Una sera, un incontro, una cena. E arriva un momento in cui un’emozione ti colpisce quando non te l’aspetti. I dubbi ti assalgono, le incertezze ti fanno tentennare, ma poi ti basta uno sguardo, uno sguardo nella direzione giusta, una semplice frazione di secondo, per cancellare tutto e fare esplodere dentro di te un’emozione sorprendentemente inaspettata. E senza rendertene conto, senza poterci fare nulla, perdi per un attimo il controllo, perdi per un attimo la capacità di indirizzare la tua mente e la tua attenzione, vorresti ma non ci riesci, il tuo corpo ha innescato il pilota automatico e ha preso il controllo senza chiederti nulla, e ti porta là dove tu nemmeno immaginavi di poter arrivare. Là dove la tua mente non ha più nessun potere, là dove odi solo un ronzio in lontananza, là dove il mondo intorno inizia a girare vertiginosamente, là dove un calore incontrollabile esplode e ti infiamma, ti accende. Sei salita su una giostra che gira, gira, gira. E mentre tu cerchi di annaspare in questo vortice di emozioni e di riprendere il controllo, nasce dentro di te la convinzione che non potrai più farne a meno, che ne vorrai ancora, ancora, e ancora, forse per sempre. Hai smesso di guardare davanti a te solo con gli occhi, hai smesso di darti risposte con la testa, hai smesso di usare la tua voce con i limiti della paura. E togli finalmente il pesante strato di polvere da quella cosa, quella cosa che torna a splendere in maniera accecante, quella cosa lì che ti fa dire ‘lo voglio’. Quella cosa che, come dicono, fa girare il mondo.

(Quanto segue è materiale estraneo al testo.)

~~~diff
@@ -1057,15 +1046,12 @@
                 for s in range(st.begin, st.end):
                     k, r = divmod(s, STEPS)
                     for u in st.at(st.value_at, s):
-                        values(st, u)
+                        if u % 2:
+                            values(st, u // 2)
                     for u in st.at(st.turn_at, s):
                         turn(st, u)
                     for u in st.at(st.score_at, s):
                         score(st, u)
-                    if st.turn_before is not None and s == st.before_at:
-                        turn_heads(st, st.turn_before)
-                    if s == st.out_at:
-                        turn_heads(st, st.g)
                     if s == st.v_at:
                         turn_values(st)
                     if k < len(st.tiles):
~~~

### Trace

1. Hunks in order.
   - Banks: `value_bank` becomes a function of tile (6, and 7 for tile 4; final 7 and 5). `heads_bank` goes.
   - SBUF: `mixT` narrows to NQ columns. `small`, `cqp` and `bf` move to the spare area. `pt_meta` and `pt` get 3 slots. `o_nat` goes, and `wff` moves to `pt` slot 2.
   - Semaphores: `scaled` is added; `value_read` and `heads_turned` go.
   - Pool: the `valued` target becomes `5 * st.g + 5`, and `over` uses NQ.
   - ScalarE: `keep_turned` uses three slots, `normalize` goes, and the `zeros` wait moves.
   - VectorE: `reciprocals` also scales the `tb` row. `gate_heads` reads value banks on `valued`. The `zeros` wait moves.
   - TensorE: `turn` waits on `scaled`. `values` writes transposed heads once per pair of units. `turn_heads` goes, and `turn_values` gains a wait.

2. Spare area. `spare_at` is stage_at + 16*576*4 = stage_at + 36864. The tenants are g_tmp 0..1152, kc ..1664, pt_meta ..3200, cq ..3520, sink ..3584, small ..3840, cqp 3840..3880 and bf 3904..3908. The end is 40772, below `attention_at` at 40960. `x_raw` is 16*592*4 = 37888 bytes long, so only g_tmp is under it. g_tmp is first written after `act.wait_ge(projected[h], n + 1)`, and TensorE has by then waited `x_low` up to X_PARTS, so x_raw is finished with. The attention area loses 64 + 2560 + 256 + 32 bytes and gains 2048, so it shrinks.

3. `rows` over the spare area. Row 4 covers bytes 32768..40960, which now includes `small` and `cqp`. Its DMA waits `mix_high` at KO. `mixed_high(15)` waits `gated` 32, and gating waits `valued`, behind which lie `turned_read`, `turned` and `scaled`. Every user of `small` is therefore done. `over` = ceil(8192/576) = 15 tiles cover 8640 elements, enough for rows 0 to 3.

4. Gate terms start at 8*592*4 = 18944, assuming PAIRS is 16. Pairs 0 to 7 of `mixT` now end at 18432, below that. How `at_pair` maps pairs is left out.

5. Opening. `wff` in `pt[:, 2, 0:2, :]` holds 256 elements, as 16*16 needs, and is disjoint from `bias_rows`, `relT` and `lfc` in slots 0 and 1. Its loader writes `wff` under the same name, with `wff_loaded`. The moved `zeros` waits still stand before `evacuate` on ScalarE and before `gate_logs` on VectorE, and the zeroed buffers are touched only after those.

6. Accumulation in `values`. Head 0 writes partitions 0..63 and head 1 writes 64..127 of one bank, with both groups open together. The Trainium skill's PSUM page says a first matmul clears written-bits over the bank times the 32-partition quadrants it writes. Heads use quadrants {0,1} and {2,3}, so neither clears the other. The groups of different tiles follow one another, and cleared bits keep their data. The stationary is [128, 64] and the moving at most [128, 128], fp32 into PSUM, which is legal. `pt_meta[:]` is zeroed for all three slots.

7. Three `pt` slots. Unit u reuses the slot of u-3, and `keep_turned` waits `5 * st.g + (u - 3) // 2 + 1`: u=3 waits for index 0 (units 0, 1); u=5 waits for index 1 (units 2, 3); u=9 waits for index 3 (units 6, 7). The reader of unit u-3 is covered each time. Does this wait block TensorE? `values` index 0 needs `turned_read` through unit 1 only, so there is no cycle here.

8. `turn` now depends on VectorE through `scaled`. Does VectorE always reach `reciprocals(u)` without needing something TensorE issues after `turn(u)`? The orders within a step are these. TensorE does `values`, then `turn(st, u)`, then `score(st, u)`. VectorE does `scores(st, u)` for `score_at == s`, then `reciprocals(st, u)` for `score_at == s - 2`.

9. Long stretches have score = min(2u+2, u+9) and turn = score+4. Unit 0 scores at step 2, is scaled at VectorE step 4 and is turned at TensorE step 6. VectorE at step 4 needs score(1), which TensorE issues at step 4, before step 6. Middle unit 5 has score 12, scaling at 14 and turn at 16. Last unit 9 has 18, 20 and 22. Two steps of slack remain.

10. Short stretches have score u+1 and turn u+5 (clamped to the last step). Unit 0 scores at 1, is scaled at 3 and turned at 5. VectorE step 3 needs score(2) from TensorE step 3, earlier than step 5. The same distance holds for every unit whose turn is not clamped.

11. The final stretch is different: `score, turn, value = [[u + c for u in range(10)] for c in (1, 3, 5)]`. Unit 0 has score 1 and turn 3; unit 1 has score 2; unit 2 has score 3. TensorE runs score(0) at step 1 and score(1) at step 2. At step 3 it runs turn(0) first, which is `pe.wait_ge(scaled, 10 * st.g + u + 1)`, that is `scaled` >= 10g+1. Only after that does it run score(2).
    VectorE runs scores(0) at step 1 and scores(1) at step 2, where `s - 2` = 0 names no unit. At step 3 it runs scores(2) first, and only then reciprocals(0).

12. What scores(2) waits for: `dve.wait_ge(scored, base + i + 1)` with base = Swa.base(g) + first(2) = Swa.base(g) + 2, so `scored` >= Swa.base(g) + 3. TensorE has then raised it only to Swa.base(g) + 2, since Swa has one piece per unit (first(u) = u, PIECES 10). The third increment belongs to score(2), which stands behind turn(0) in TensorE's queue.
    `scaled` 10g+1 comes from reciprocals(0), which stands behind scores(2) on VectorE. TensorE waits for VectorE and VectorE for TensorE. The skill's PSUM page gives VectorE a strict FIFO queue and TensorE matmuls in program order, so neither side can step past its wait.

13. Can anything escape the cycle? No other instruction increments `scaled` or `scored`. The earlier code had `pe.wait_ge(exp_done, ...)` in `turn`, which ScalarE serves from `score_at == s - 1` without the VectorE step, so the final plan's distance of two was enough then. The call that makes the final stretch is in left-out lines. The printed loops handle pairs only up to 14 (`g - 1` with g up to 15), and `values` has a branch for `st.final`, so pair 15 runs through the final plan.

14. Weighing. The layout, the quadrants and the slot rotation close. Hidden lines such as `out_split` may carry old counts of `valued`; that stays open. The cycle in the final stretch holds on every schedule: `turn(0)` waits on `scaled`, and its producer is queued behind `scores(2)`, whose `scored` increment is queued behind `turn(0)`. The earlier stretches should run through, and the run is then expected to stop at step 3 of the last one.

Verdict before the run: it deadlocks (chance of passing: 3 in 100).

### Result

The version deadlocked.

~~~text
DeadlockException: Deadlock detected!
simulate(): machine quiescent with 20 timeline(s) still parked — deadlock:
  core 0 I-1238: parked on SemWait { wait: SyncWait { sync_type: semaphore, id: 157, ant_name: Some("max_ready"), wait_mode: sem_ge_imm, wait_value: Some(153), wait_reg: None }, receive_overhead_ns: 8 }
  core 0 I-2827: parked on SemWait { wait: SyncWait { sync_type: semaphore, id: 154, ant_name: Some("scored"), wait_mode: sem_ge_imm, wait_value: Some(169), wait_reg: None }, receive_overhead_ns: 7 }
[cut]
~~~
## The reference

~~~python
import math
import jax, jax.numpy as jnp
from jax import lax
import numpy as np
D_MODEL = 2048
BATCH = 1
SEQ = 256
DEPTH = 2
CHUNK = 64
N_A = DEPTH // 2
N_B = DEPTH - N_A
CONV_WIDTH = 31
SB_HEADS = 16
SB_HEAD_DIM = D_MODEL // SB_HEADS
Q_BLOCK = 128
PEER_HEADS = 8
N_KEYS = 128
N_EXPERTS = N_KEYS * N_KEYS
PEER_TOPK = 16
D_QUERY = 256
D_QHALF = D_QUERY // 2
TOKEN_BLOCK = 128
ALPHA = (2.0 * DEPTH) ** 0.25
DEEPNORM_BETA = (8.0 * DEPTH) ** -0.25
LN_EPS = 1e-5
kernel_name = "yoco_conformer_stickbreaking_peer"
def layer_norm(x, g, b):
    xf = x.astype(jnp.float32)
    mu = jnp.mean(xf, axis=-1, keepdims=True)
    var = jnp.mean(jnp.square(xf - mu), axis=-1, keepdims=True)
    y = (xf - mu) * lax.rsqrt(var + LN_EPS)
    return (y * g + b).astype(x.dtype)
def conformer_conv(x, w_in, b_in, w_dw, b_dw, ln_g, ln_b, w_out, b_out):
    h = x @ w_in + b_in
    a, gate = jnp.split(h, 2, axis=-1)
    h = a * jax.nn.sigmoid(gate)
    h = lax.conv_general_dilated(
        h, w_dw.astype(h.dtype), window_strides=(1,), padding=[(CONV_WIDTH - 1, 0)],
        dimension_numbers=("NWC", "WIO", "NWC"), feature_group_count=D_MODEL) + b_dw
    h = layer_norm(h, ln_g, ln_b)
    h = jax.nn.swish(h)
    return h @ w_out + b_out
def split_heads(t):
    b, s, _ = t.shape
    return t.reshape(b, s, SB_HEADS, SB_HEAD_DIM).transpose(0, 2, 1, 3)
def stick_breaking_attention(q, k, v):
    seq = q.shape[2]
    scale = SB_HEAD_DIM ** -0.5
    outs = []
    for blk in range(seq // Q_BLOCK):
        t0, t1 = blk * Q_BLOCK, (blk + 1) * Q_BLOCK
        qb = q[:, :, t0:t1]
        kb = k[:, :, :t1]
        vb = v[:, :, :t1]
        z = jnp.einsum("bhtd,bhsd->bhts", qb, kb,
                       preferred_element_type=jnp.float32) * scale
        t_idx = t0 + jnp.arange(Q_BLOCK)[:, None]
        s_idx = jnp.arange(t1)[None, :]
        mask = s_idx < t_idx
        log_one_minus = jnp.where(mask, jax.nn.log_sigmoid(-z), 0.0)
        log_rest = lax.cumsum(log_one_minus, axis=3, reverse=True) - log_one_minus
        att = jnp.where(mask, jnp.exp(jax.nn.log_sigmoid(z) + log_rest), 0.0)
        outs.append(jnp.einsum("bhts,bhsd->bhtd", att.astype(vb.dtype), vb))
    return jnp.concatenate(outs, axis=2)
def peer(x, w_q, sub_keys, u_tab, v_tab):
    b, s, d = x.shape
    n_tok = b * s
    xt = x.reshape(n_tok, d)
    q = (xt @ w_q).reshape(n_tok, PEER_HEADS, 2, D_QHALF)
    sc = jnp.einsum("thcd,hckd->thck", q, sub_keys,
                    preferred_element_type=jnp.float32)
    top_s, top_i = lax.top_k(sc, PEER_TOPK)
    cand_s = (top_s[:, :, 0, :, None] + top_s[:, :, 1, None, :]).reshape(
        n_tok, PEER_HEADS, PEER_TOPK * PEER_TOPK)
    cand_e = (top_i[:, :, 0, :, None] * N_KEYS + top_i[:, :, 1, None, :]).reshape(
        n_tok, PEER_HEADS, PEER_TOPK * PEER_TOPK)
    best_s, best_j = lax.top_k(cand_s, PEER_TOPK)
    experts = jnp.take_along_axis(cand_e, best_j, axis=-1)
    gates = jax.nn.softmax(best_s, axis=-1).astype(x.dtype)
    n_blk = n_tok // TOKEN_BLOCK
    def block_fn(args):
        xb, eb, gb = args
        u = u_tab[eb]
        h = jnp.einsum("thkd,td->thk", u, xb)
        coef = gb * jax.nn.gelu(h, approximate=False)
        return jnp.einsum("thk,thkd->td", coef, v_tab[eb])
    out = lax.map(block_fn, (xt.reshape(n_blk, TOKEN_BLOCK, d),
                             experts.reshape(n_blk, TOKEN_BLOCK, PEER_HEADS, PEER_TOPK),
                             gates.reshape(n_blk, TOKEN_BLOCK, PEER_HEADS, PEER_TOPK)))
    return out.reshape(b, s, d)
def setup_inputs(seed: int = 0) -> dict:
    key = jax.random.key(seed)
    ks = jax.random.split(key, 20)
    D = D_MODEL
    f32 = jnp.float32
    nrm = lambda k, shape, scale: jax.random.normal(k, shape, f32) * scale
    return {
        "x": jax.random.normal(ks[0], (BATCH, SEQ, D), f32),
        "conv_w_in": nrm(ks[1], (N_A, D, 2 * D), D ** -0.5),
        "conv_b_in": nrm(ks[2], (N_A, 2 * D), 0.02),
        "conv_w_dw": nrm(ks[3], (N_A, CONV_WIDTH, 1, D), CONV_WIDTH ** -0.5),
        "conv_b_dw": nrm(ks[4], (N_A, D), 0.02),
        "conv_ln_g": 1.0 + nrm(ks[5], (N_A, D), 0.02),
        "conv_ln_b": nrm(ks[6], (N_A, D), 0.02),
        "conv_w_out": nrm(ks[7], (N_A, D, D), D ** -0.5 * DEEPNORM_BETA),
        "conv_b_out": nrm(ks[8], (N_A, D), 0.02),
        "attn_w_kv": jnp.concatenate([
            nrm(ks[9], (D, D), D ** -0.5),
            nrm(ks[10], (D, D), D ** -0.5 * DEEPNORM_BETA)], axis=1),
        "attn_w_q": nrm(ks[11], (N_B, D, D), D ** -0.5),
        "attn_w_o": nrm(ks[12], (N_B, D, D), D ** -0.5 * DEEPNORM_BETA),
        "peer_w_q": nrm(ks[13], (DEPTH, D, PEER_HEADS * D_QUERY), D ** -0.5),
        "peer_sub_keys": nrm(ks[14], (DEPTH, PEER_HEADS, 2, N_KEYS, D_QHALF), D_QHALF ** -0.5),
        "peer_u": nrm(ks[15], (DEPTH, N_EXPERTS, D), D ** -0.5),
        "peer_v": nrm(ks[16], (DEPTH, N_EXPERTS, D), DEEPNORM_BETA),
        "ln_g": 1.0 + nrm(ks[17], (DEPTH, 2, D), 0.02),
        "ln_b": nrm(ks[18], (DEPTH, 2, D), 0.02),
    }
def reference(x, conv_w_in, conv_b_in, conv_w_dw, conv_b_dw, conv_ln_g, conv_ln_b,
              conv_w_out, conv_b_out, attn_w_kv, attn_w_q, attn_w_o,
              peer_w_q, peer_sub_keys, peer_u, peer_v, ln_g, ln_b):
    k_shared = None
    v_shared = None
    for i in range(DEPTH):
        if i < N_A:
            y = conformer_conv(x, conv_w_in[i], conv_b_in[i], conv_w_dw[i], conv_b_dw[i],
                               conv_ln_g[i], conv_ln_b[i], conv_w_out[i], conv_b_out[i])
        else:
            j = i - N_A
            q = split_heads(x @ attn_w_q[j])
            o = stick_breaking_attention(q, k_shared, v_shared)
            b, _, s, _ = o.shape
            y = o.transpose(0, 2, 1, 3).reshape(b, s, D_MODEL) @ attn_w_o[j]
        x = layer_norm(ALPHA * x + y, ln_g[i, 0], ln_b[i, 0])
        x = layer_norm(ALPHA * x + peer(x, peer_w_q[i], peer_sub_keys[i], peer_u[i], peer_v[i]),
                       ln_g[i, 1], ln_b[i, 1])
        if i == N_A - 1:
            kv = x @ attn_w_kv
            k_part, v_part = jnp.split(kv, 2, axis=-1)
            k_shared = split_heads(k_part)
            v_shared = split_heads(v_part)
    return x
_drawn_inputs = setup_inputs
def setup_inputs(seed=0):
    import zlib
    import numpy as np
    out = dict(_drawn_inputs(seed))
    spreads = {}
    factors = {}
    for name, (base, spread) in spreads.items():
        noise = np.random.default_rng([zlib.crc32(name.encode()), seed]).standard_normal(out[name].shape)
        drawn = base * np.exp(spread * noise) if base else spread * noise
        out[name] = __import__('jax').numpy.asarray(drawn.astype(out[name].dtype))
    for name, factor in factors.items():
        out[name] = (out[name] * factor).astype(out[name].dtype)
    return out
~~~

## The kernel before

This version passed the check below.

E’ questo che succede quando addenti il primo tartufo al cioccolato. E non solo quello.

TARTUFI AL CIOCCOLATO AROMATIZZATI

200 gr mandorle tostate

250 gr arance candite

200 gr zucchero a velo

70 gr rhum

400 gr cioccolato fondente

cacao amaro in polvere

Sciogliere a bagno maria il cioccolato. Frullare le mandorle, le arance e lo zucchero a velo, e aggiungere il rhum. Aggiungere il cioccolato fuso e mescolare bene. Far riposare in frigorifero per almeno un’ora. Poi con le mani modellare delle palline e farle rotolare nel cacao in polvere per ricoprirle. E dopo il primo morso, non potrete più fermarvi.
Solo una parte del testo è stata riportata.